Show the lines below that contain the string "measuring".
(Beginning of Data provided)
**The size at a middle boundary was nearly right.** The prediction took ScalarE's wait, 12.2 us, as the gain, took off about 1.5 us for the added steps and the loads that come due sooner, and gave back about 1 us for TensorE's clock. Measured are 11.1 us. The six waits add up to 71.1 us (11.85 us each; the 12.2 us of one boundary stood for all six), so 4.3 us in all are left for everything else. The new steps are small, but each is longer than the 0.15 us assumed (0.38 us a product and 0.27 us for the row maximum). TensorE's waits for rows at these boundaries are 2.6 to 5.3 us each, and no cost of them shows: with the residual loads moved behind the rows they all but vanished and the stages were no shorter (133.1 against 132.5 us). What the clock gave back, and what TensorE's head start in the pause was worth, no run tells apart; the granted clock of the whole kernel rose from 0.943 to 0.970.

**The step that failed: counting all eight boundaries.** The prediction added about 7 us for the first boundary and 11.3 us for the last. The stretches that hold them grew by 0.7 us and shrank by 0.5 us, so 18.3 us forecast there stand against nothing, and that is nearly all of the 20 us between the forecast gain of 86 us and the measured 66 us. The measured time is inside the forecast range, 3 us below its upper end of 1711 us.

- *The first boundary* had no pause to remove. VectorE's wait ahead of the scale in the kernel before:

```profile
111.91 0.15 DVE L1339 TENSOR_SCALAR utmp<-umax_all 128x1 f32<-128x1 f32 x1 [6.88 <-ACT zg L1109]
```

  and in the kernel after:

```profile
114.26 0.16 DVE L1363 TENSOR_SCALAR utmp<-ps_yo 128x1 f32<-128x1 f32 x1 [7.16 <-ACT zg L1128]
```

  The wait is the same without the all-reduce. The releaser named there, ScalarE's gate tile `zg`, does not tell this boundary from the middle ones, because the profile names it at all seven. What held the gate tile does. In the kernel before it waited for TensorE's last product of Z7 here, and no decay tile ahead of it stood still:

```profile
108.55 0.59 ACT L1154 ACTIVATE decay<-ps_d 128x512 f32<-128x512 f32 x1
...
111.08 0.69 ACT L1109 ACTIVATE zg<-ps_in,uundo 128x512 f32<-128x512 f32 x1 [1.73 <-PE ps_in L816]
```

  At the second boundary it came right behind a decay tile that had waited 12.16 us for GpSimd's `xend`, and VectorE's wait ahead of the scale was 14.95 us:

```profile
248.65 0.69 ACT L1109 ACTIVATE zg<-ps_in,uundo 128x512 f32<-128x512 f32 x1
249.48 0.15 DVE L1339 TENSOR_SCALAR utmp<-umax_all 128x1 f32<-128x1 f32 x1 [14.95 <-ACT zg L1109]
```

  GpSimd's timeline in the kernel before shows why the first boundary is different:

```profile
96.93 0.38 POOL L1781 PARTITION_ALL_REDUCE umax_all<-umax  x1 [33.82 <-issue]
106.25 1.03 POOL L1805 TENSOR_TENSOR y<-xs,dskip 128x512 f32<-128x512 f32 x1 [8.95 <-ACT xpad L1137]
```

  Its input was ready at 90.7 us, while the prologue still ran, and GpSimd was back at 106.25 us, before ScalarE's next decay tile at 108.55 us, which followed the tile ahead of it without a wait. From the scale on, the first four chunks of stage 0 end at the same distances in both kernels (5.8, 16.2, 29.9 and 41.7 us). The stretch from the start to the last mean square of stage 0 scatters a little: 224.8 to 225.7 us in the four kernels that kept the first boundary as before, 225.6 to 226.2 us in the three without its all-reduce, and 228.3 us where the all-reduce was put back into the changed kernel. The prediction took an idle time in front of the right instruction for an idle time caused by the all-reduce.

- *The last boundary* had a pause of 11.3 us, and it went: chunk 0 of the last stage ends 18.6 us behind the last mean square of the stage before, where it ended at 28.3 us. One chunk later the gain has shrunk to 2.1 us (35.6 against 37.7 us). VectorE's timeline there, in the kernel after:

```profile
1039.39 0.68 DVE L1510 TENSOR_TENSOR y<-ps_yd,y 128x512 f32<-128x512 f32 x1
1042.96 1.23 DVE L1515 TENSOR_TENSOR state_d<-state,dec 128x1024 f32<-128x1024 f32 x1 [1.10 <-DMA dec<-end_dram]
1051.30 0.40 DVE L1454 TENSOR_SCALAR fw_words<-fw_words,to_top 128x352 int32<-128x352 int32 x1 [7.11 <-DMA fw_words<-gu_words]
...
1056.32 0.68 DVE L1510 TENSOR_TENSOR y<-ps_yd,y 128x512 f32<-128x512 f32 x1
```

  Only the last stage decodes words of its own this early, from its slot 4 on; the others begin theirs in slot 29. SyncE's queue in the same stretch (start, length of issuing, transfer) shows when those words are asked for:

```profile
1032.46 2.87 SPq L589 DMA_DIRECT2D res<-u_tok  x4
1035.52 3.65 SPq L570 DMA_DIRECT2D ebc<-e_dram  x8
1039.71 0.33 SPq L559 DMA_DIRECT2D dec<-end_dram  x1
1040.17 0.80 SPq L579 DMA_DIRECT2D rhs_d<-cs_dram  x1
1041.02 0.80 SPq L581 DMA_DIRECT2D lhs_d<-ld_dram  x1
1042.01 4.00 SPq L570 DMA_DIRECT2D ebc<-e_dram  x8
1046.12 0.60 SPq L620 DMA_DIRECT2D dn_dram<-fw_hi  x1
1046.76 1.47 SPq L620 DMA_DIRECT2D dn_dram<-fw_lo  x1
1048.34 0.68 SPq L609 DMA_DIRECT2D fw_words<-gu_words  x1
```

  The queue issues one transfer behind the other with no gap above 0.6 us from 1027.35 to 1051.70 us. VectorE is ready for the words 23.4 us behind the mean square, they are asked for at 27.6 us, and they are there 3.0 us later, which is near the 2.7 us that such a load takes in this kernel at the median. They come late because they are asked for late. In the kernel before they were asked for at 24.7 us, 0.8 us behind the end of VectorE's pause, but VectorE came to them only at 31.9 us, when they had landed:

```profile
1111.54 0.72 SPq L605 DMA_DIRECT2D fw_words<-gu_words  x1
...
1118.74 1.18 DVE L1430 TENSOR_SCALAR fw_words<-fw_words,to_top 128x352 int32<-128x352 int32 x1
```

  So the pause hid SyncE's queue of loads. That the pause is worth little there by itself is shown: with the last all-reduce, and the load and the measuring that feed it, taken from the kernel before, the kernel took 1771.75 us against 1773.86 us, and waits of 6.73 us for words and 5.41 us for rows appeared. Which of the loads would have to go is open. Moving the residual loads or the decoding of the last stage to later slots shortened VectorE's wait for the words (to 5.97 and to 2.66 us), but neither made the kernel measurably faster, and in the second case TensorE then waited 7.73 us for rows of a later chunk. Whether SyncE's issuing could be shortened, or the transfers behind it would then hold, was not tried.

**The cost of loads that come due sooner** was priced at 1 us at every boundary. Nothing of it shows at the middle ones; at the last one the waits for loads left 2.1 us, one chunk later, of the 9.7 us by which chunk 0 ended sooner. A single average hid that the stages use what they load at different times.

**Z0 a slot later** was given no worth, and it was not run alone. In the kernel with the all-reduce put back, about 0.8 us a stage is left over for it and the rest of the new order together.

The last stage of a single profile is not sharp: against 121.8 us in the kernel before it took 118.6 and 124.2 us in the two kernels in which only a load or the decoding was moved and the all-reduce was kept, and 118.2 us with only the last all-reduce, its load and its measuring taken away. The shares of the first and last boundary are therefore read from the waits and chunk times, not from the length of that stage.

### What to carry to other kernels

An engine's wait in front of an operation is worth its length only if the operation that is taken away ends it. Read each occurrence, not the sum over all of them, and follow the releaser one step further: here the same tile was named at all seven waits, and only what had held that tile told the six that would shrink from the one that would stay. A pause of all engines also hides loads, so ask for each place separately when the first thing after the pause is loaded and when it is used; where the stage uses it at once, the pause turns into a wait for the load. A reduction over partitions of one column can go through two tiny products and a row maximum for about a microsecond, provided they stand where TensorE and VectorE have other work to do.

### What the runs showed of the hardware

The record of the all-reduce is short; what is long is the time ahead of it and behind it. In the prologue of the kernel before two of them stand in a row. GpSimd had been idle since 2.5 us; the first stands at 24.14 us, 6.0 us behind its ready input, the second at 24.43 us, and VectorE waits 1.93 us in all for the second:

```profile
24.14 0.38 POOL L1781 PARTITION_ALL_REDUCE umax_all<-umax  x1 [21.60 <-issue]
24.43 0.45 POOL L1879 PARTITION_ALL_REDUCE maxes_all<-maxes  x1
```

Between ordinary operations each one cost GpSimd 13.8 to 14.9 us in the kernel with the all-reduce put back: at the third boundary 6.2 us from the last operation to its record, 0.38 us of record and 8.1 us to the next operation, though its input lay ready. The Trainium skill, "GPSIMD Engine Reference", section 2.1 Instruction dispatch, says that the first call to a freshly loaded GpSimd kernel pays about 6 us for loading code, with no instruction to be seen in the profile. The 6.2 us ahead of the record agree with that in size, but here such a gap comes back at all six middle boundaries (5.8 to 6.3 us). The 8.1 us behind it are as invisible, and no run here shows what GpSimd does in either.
(End of Data provided)
**Task answer:**
  So the pause hid SyncE's queue of loads. That the pause is worth little there by itself is shown: with the last all-reduce, and the load and the measuring that feed it, taken from the kernel before, the kernel took 1771.75 us against 1773.86 us, and waits of 6.73 us for words and 5.41 us for rows appeared. Which of the loads would have to go is open. Moving the residual loads or the decoding of the last stage to later slots shortened VectorE's wait for the words (to 5.97 and to 2.66 us), but neither made the kernel measurably faster, and in the second case TensorE then waited 7.73 us for rows of a later chunk. Whether SyncE's issuing could be shortened, or the transfers behind it would then hold, was not tried.
The last stage of a single profile is not sharp: against 121.8 us in the kernel before it took 118.6 and 124.2 us in the two kernels in which only a load or the decoding was moved and the all-reduce was kept, and 118.2 us with only the last all-reduce, its load and its measuring taken away. The shares of the first and last boundary are therefore read from the waits and chunk times, not from the length of that stage.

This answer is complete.